■ What the task requires
Retype each entry. Leave nothing out.

[Collected data entries]
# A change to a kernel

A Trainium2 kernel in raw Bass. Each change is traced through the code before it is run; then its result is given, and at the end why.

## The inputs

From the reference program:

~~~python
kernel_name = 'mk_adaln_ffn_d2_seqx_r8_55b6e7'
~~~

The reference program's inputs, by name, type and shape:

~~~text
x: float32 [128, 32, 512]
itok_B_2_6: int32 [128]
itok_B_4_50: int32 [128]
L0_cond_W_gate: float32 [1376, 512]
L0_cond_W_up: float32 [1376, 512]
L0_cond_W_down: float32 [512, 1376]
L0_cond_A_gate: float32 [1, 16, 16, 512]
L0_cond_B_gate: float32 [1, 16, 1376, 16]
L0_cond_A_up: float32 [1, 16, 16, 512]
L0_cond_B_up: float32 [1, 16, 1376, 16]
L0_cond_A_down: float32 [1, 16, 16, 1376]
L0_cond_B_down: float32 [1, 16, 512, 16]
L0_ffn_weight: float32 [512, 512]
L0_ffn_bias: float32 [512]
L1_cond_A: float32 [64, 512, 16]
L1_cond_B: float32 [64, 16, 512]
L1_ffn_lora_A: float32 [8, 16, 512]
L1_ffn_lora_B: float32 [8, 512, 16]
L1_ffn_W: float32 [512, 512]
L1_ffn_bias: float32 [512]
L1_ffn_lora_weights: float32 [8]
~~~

■ Exercise output
# A change to a kernel

A Trainium2 kernel in raw Bass. Each change is traced through the code before it is run; then its result is given, and at the end why.

## The inputs

From the reference program:

~~~python
kernel_name = 'mk_adaln_ffn_d2_seqx_r8_55b6e7'
~~~

The reference program's inputs, by name, type and shape:

~~~text
x: float32 [128, 32, 512]
itok_B_2_6: int32 [128]
itok_B_4_50: int32 [128]
L0_cond_W_gate: float32 [1376, 512]
L0_cond_W_up: float32 [1376, 512]
L0_cond_W_down: float32 [512, 1376]
L0_cond_A_gate: float32 [1, 16, 16, 512]
L0_cond_B_gate: float32 [1, 16, 1376, 16]
L0_cond_A_up: float32 [1, 16, 16, 512]
L0_cond_B_up: float32 [1, 16, 1376, 16]
L0_cond_A_down: float32 [1, 16, 16, 1376]
L0_cond_B_down: float32 [1, 16, 512, 16]
L0_ffn_weight: float32 [512, 512]
L0_ffn_bias: float32 [512]
L1_cond_A: float32 [64, 512, 16]
L1_cond_B: float32 [64, 16, 512]
L1_ffn_lora_A: float32 [8, 16, 512]
L1_ffn_lora_B: float32 [8, 512, 16]
L1_ffn_W: float32 [512, 512]
L1_ffn_bias: float32 [512]
L1_ffn_lora_weights: float32 [8]
~~~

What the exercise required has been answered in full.